##### PROVIDED DATA #####
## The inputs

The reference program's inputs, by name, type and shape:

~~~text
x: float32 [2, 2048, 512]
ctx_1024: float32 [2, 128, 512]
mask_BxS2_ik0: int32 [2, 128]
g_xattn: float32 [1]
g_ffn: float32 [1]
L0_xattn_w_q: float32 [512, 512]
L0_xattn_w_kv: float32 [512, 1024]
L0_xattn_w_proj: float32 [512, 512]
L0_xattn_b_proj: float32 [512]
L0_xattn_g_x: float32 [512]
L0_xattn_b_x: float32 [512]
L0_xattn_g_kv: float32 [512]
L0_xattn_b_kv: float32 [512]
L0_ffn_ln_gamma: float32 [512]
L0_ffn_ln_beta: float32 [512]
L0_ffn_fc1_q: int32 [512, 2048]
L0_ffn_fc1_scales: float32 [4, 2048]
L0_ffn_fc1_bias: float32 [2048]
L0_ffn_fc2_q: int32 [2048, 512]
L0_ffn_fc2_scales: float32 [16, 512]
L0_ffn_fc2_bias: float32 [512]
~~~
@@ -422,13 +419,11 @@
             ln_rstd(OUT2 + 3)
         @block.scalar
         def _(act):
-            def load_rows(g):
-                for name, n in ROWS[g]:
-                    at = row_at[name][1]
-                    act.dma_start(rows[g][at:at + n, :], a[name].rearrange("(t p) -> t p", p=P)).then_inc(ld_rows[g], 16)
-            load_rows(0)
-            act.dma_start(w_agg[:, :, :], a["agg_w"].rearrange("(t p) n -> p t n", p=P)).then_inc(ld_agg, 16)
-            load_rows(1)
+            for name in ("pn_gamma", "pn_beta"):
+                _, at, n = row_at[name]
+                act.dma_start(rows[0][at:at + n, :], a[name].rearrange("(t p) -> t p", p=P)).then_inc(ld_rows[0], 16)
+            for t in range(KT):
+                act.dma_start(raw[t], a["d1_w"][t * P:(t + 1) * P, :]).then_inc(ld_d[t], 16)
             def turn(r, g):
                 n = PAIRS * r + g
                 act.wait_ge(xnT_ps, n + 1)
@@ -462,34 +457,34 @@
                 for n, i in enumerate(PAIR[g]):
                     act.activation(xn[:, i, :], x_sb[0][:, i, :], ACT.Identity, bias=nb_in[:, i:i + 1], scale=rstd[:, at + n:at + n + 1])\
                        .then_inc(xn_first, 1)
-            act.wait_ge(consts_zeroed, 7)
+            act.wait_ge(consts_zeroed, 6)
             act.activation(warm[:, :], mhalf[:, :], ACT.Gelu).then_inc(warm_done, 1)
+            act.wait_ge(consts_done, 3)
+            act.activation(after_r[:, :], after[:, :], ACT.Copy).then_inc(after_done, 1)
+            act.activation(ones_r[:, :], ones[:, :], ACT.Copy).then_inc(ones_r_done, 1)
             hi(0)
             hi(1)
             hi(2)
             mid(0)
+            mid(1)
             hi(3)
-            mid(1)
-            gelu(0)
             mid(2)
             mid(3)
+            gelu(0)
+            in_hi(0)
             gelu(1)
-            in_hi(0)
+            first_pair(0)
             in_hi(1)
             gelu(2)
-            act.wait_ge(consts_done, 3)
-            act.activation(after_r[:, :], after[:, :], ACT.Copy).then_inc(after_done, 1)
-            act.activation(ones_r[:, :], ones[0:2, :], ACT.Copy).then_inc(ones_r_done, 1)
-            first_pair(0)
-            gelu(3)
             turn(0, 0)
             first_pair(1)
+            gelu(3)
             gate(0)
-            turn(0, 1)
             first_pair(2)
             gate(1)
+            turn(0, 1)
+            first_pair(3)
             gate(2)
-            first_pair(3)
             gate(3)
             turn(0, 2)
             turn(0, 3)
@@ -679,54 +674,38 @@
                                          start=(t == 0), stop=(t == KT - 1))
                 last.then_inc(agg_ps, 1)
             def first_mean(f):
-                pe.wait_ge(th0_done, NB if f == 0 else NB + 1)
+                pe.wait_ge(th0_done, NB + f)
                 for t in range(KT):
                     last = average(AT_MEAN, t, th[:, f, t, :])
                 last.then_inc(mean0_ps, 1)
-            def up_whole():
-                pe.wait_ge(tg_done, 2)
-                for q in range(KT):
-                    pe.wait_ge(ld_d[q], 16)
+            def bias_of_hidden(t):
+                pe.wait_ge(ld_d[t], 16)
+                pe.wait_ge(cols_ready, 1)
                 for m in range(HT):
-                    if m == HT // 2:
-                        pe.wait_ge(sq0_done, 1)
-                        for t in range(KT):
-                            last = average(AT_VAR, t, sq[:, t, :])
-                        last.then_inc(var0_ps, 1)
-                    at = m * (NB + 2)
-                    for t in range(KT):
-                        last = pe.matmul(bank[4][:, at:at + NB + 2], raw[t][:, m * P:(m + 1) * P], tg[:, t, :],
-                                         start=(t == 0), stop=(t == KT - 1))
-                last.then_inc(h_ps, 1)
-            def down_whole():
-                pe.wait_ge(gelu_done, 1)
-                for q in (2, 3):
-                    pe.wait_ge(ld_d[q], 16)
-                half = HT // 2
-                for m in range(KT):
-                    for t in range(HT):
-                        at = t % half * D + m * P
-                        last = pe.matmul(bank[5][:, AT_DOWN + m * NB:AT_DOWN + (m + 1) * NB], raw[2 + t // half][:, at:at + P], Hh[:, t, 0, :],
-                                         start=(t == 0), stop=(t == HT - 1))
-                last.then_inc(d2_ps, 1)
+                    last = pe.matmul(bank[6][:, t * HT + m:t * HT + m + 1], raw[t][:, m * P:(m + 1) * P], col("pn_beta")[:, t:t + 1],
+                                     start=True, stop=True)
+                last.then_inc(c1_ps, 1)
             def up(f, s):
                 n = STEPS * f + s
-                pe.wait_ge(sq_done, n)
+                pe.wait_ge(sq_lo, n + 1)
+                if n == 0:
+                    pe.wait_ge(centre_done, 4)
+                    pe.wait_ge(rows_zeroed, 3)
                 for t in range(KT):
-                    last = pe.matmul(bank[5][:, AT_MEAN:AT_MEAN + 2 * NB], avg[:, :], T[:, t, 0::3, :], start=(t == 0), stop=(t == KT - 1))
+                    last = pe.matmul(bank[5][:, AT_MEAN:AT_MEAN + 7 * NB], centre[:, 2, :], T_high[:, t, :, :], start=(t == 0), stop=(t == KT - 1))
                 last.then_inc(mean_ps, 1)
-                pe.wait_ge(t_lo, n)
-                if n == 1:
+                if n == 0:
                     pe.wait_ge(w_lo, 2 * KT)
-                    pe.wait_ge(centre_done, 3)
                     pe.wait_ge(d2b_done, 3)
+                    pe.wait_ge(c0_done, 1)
#####
_EXERCISE DETAILS_:
Set down only the line containing "pe.matmul(bank[4][:, at:at +" and the lines after it through the end, exactly as they appear above.

_TASK SOLUTION_:
-                        last = pe.matmul(bank[4][:, at:at + NB + 2], raw[t][:, m * P:(m + 1) * P], tg[:, t, :],
-                                         start=(t == 0), stop=(t == KT - 1))
-                last.then_inc(h_ps, 1)
-            def down_whole():
-                pe.wait_ge(gelu_done, 1)
-                for q in (2, 3):
-                    pe.wait_ge(ld_d[q], 16)
-                half = HT // 2
-                for m in range(KT):
-                    for t in range(HT):
-                        at = t % half * D + m * P
-                        last = pe.matmul(bank[5][:, AT_DOWN + m * NB:AT_DOWN + (m + 1) * NB], raw[2 + t // half][:, at:at + P], Hh[:, t, 0, :],
-                                         start=(t == 0), stop=(t == HT - 1))
-                last.then_inc(d2_ps, 1)
+                    last = pe.matmul(bank[6][:, t * HT + m:t * HT + m + 1], raw[t][:, m * P:(m + 1) * P], col("pn_beta")[:, t:t + 1],
+                                     start=True, stop=True)
+                last.then_inc(c1_ps, 1)
             def up(f, s):
                 n = STEPS * f + s
-                pe.wait_ge(sq_done, n)
+                pe.wait_ge(sq_lo, n + 1)
+                if n == 0:
+                    pe.wait_ge(centre_done, 4)
+                    pe.wait_ge(rows_zeroed, 3)
                 for t in range(KT):
-                    last = pe.matmul(bank[5][:, AT_MEAN:AT_MEAN + 2 * NB], avg[:, :], T[:, t, 0::3, :], start=(t == 0), stop=(t == KT - 1))
+                    last = pe.matmul(bank[5][:, AT_MEAN:AT_MEAN + 7 * NB], centre[:, 2, :], T_high[:, t, :, :], start=(t == 0), stop=(t == KT - 1))
                 last.then_inc(mean_ps, 1)
-                pe.wait_ge(t_lo, n)
-                if n == 1:
+                if n == 0:
                     pe.wait_ge(w_lo, 2 * KT)
-                    pe.wait_ge(centre_done, 3)
                     pe.wait_ge(d2b_done, 3)
+                    pe.wait_ge(c0_done, 1)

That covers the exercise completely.